Very possibly not. The Government’s Planning Portal website (with information relevant to properties in England) lists the conditions you’ll need to meet in order to build your conservatory without applying for planning permission. In short, as long as your conservatory does not exceed the size limits or take up too much space within your grounds, you have a good chance of being able to skip the planning application. It is important to be sure about this, however; do check the guidance very carefully, so that you don’t get caught out at a later stage.
If you’re not sure if your proposed conservatory counts as a permitted development, or you’re building your conservatory outside England, don’t leave it to chance – contact your local planning authority in England or Wales to ask advice.
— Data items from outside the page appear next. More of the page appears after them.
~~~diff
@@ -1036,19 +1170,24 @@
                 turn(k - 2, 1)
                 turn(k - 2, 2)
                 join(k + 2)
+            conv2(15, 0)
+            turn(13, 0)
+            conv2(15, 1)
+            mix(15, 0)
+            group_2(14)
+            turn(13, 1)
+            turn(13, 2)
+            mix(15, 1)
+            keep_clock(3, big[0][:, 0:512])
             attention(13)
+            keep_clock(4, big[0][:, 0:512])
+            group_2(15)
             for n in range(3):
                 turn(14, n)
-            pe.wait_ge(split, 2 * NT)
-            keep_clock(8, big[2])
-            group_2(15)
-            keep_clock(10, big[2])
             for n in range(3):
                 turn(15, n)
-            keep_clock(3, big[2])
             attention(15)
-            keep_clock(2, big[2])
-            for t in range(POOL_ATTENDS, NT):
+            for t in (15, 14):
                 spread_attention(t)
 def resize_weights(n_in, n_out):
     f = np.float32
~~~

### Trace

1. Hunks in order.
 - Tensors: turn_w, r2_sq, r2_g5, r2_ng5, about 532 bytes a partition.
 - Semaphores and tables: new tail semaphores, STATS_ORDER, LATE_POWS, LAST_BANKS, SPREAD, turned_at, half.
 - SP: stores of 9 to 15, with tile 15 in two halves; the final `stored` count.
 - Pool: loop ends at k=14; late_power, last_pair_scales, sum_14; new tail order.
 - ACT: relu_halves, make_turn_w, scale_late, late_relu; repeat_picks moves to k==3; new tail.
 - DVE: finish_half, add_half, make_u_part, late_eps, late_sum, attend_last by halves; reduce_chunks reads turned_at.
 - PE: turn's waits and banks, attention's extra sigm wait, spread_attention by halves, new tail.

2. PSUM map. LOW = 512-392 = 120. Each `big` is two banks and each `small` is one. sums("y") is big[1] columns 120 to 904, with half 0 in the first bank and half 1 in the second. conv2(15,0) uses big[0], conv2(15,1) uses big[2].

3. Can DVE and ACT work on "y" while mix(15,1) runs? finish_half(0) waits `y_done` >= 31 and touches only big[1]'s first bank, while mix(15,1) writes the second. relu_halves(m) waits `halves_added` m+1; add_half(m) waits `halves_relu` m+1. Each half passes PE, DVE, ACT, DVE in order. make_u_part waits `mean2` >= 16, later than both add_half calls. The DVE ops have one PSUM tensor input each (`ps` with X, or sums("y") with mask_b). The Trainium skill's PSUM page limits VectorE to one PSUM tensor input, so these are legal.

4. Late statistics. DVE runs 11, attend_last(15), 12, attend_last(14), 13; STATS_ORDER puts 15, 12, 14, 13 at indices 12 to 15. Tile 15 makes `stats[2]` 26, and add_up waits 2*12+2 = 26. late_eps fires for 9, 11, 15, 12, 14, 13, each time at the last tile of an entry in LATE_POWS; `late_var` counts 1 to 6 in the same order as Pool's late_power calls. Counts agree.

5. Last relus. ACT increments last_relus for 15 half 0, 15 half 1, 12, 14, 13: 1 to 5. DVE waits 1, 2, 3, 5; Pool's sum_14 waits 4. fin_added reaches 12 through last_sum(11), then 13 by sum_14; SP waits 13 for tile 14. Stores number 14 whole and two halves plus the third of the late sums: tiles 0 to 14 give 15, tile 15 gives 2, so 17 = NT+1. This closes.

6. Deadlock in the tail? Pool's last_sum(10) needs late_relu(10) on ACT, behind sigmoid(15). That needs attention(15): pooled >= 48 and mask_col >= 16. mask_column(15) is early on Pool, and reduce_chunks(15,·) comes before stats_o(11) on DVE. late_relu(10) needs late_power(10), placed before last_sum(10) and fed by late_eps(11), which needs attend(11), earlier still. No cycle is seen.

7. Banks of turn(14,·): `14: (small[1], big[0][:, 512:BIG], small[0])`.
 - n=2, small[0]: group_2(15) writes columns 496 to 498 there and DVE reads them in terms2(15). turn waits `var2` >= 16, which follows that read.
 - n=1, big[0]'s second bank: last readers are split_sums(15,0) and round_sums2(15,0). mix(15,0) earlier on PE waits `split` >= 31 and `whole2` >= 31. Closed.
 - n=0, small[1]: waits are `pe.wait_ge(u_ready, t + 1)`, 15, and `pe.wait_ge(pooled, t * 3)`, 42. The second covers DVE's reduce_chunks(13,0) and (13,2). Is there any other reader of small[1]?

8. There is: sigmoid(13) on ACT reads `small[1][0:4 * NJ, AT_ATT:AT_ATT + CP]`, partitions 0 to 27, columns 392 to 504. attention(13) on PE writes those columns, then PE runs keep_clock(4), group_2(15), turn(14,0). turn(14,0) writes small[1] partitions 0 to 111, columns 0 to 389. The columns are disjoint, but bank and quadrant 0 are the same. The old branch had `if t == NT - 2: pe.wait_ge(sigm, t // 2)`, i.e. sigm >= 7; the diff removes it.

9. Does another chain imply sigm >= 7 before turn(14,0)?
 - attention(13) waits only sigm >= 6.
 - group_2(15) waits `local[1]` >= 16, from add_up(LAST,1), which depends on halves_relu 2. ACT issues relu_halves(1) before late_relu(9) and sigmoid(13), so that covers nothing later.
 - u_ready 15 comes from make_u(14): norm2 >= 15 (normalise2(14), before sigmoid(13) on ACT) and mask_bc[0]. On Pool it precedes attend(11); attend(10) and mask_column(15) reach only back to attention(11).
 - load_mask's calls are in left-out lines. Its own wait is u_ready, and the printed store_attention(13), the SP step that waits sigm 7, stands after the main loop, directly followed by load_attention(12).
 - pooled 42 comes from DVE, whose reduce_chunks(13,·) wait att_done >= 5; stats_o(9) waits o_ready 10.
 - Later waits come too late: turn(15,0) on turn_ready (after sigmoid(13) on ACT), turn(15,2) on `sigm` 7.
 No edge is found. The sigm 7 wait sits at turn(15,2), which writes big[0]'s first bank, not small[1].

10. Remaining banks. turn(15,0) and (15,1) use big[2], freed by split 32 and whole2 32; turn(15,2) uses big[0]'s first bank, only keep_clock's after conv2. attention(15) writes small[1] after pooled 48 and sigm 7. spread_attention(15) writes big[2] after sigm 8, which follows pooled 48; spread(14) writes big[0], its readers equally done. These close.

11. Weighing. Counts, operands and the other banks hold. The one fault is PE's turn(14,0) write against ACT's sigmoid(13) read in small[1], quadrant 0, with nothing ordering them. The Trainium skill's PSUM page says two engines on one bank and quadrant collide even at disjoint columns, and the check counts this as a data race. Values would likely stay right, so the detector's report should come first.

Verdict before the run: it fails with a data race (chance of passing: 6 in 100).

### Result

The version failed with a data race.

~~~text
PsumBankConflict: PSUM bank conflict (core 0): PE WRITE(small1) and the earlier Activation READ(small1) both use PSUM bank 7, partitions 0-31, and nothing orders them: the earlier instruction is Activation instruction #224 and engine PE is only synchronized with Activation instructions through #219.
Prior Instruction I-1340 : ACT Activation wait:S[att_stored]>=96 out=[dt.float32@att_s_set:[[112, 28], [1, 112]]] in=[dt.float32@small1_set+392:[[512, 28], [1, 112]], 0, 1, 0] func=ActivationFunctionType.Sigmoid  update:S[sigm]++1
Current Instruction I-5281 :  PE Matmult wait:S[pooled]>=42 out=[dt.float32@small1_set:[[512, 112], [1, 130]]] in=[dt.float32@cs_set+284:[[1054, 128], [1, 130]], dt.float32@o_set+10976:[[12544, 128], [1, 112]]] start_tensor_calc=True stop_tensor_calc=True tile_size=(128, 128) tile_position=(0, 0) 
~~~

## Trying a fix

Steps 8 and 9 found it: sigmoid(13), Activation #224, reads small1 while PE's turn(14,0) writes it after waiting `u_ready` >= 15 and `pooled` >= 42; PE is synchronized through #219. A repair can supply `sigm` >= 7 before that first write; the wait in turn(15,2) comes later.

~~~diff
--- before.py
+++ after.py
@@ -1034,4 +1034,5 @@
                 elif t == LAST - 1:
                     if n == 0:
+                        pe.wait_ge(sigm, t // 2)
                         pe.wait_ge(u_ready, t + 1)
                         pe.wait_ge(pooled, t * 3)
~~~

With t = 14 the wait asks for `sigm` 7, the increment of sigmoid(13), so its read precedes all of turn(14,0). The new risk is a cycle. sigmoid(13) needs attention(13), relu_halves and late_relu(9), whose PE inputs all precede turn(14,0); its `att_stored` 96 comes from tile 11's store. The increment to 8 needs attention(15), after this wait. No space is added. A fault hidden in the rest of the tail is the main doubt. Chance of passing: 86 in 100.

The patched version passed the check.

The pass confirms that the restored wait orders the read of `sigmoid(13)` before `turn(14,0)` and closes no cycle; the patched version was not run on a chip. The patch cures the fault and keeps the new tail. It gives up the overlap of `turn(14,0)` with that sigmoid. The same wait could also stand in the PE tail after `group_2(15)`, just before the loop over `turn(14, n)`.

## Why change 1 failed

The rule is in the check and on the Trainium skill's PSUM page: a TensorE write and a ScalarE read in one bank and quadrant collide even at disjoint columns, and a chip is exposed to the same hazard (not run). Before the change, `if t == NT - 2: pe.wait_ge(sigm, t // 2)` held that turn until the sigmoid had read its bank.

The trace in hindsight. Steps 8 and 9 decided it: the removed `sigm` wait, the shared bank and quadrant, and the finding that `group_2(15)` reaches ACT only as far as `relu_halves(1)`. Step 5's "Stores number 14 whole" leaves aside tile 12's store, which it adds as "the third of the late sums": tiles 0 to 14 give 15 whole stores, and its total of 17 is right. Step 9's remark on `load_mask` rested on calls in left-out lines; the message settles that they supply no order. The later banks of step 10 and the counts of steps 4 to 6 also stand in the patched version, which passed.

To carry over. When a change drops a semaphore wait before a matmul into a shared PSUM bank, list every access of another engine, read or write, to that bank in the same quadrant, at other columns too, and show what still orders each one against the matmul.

Note that Scotland and Northern Ireland have different planning regulations, so be sure to check with the appropriate authorities.
The application process
If you find that your conservatory does require planning consent, it’s important to start the process as soon as possible in order to minimise delays, as planning permission for conservatories must be in place before the installation can begin. The process can take up to eight weeks from your initial application. The information below refers to the process for gaining planning consent in England:
- Get your plans in place. For any home extensions, you’ll need plans of the site and other relevant supporting documentation. So, ensure that you have decided upon the style of conservatory, where it will go and how large it will be. Your conservatory fitters will be able to help you with this.
- Talk to your neighbours. In some cases, when building a larger extension, it is mandatory to notify your neighbours under the Neighbour Consultation Scheme – but in any case, it’s good manners to let them know of your intentions at the outset, so that any issues can be raised and discussed.
- Submit your planning application. This can be done online through the Planning Portal website. You’ll probably be applying for Householder planning consent, if you’re building your conservatory in the grounds of a single house.
How much will it cost?
The process will incur planning fees, so it’s important to budget for these. Householder planning consent in England currently costs £172, but you may have additional fees to pay depending on what consent you require for your conservatory. The Planning Portal’s Fee Calculator will help you calculate the costs.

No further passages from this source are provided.